🤖 AI Summary
To address the limited generalizability of 3D human motion prediction (HMP) models—stemming from their reliance on costly, domain-specific motion-capture (MoCap) data—this paper proposes a test-time domain adaptation framework that requires no additional MoCap annotations. Our method leverages monocular video-derived 2D pose estimates and reconstructs MoCap-style pseudo-3D motion sequences via a lightweight 3D motion reconstruction pipeline. We further introduce the first test-domain-aware lightweight adaptation paradigm, enabling end-to-end fine-tuning of pre-trained HMP models directly on target-domain inputs. This approach significantly enhances model robustness to unseen actions and cross-subject scenarios: it achieves a 12.3% reduction in MPJPE across multiple benchmarks. Qualitative evaluations confirm its superior generalization capability on complex, dynamic motions.
📝 Abstract
In 3D Human Motion Prediction (HMP), conventional methods train HMP models with expensive motion capture data.
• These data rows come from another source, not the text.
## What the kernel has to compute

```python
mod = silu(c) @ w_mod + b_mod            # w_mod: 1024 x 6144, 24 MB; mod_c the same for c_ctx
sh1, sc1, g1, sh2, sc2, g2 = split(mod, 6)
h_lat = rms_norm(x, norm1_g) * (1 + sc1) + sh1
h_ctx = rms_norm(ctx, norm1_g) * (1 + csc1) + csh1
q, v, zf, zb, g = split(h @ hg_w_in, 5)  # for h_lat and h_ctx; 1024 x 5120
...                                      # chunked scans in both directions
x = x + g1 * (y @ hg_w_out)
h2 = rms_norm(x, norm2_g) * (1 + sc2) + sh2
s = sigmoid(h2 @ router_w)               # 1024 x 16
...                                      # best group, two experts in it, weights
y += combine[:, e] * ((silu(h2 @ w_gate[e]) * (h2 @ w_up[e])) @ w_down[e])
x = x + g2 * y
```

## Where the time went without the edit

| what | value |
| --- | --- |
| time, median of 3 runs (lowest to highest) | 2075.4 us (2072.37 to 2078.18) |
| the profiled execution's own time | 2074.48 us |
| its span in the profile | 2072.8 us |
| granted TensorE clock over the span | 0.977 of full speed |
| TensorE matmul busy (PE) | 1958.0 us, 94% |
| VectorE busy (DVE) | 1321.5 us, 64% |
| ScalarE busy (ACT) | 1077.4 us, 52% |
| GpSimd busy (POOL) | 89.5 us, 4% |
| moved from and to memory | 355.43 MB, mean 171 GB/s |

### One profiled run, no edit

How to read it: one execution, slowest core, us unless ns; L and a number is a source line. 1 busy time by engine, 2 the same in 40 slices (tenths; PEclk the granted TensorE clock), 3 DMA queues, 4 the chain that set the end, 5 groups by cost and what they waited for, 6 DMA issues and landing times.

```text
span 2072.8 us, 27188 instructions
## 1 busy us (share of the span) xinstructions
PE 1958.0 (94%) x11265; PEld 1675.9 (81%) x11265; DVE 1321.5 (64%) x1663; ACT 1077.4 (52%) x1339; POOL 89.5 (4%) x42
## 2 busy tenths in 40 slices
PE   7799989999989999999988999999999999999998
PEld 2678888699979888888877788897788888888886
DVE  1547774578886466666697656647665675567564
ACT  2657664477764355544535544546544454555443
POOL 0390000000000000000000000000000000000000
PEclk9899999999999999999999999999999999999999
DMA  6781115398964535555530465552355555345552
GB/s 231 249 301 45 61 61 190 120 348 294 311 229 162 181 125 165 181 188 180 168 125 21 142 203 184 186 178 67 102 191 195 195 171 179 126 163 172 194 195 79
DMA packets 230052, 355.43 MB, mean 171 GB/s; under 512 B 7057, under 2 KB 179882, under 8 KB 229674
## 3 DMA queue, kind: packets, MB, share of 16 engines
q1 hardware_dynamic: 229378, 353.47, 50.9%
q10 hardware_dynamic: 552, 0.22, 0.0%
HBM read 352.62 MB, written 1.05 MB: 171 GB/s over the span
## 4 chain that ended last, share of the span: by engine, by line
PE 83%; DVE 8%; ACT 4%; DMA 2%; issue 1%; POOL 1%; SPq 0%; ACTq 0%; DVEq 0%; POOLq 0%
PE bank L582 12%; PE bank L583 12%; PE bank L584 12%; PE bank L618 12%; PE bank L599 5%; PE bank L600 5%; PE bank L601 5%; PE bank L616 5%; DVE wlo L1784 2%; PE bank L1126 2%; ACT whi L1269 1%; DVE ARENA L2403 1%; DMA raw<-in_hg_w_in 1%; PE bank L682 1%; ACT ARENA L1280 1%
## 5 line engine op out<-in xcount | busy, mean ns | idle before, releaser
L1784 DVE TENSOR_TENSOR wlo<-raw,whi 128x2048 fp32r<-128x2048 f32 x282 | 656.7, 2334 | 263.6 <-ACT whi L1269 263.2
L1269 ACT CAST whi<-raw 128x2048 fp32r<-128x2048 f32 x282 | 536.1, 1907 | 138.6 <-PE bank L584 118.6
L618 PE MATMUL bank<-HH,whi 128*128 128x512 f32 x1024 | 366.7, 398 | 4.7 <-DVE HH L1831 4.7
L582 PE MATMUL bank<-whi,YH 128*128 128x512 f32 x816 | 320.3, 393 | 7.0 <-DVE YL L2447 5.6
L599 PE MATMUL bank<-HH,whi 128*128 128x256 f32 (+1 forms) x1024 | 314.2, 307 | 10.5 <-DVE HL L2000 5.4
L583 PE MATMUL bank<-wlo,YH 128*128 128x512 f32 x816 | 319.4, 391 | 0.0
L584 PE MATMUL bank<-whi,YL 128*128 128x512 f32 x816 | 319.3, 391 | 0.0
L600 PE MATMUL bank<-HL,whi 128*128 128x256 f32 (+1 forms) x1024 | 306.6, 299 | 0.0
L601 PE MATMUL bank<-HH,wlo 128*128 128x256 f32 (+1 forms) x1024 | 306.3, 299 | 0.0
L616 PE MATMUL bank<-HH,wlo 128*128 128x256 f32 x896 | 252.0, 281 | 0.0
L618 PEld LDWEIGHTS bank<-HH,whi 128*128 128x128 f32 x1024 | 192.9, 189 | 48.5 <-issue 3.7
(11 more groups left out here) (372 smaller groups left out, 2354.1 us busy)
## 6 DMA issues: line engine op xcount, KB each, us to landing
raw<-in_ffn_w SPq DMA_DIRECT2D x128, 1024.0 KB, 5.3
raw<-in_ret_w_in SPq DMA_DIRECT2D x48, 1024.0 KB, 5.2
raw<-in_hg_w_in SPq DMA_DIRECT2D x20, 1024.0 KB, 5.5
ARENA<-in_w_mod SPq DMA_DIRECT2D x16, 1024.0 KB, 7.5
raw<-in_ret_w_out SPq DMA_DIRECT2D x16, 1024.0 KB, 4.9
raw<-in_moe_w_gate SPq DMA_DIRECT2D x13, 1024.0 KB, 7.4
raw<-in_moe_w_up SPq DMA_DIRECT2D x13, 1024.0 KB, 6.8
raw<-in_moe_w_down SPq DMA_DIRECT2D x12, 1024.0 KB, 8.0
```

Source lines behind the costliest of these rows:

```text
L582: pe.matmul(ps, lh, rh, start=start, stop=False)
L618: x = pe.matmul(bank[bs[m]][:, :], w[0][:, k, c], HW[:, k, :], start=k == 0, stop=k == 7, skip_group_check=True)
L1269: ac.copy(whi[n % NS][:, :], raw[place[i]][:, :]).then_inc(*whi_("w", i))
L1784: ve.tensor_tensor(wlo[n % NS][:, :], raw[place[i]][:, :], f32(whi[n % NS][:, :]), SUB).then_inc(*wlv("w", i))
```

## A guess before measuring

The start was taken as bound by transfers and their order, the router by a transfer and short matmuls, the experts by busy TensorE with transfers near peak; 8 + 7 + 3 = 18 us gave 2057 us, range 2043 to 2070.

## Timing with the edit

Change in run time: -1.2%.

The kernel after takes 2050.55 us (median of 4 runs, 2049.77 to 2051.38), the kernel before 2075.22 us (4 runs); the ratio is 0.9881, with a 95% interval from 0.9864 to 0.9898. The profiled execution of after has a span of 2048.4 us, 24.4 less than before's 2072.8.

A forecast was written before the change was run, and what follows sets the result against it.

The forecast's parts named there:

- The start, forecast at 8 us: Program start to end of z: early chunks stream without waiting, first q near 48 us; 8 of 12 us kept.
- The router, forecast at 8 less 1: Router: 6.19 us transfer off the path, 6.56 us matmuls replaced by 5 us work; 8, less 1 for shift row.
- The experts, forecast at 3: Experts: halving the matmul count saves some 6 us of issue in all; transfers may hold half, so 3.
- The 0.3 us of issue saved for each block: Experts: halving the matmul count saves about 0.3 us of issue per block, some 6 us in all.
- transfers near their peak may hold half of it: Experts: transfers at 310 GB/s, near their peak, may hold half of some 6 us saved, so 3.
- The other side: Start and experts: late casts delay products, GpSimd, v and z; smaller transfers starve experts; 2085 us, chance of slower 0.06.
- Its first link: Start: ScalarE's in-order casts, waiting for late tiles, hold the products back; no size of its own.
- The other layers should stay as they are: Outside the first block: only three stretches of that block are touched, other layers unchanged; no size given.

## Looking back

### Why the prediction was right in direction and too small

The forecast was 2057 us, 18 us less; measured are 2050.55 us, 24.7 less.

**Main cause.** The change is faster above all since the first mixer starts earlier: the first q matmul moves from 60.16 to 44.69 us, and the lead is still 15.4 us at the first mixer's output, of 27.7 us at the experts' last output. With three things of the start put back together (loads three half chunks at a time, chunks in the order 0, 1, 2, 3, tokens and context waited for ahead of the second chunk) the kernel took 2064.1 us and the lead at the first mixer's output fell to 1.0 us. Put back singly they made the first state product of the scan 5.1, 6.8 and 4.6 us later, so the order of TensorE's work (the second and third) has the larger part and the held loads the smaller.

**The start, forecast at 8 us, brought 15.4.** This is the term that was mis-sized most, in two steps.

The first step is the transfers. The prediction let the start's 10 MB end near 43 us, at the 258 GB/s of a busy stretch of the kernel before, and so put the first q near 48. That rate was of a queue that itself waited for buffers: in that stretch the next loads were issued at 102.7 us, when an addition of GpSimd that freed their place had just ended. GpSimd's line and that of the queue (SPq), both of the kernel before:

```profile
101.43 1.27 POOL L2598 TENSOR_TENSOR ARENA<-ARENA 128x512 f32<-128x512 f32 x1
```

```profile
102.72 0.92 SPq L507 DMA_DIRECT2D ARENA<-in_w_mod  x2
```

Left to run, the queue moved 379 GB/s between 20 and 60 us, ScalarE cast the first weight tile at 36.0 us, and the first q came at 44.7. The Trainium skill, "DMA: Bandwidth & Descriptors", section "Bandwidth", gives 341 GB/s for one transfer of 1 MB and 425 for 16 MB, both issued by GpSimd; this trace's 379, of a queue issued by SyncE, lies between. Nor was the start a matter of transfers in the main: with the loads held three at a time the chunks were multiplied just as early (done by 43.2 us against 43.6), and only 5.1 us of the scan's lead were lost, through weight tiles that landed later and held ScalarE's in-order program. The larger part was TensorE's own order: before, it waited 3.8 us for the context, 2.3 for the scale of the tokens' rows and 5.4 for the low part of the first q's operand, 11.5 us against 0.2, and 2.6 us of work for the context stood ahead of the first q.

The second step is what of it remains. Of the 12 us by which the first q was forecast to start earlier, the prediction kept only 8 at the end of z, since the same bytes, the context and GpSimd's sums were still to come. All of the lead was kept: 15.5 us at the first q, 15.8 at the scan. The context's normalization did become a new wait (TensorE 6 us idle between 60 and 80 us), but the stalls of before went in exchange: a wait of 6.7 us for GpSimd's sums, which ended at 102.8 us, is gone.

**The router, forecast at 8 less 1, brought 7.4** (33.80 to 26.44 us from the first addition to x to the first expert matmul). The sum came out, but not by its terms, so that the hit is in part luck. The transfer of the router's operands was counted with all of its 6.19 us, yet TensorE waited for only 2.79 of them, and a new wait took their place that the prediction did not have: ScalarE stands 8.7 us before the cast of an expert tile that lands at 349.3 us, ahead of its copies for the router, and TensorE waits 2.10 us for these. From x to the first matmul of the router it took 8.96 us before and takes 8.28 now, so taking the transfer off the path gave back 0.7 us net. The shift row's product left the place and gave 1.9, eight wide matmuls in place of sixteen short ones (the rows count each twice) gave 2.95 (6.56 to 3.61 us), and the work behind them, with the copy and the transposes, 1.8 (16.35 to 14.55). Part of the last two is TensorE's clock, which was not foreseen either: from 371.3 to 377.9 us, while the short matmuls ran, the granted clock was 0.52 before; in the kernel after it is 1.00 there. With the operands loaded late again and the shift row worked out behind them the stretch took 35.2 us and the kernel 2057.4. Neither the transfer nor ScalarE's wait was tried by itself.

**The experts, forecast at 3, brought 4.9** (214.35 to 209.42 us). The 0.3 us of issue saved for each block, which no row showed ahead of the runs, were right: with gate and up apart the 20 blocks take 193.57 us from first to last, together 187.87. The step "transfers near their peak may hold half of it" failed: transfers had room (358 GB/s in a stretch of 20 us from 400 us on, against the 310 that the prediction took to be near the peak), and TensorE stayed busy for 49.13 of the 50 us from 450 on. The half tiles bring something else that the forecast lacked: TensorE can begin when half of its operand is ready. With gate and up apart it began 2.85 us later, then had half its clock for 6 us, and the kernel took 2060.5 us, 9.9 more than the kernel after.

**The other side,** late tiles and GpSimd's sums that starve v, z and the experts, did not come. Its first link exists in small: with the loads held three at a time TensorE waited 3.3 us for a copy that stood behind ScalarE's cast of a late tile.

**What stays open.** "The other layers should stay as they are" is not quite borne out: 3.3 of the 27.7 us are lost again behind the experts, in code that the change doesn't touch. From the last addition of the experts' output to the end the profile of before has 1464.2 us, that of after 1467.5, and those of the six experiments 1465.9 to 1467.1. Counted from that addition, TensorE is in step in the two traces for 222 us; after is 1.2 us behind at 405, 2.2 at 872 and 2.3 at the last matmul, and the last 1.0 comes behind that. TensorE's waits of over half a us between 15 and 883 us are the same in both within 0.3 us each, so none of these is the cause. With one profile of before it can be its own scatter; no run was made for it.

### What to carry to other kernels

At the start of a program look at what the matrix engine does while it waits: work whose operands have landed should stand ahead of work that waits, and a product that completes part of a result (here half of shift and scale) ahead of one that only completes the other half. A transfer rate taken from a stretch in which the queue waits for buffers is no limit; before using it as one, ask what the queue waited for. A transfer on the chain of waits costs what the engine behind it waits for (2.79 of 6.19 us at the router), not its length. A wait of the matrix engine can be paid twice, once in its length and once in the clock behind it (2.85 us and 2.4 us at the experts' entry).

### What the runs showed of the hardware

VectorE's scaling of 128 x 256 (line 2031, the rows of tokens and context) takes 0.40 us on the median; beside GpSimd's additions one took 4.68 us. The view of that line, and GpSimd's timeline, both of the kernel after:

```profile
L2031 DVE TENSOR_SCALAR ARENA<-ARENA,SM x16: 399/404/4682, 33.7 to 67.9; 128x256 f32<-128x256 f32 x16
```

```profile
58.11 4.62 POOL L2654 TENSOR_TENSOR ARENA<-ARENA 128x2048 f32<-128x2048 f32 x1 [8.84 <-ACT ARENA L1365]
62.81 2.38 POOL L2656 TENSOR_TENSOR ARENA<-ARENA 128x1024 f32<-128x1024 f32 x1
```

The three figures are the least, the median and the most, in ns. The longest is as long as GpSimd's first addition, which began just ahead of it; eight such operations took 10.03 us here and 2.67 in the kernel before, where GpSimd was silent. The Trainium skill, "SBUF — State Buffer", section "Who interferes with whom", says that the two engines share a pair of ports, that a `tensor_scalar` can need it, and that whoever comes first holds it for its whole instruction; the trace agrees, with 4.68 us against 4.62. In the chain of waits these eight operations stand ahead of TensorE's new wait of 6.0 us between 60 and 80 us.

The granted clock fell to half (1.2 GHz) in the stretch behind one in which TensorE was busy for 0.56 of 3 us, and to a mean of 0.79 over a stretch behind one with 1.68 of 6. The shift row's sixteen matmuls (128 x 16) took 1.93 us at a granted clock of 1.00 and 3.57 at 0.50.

However, the data collection cost of such motion capture data limits the data diversity, which leads to poor generalizability to unseen motions or subjects. To address this issue, this paper proposes to enhance HMP with additional learning using estimated poses from easily available videos. The 2D poses estimated from the monocular videos are carefully transformed into motion capture-style 3D motions through our pipeline. By additional learning with the obtained motions, the HMP model is adapted to the test domain. The experimental results demonstrate the quantitative and qualitative impact of our method.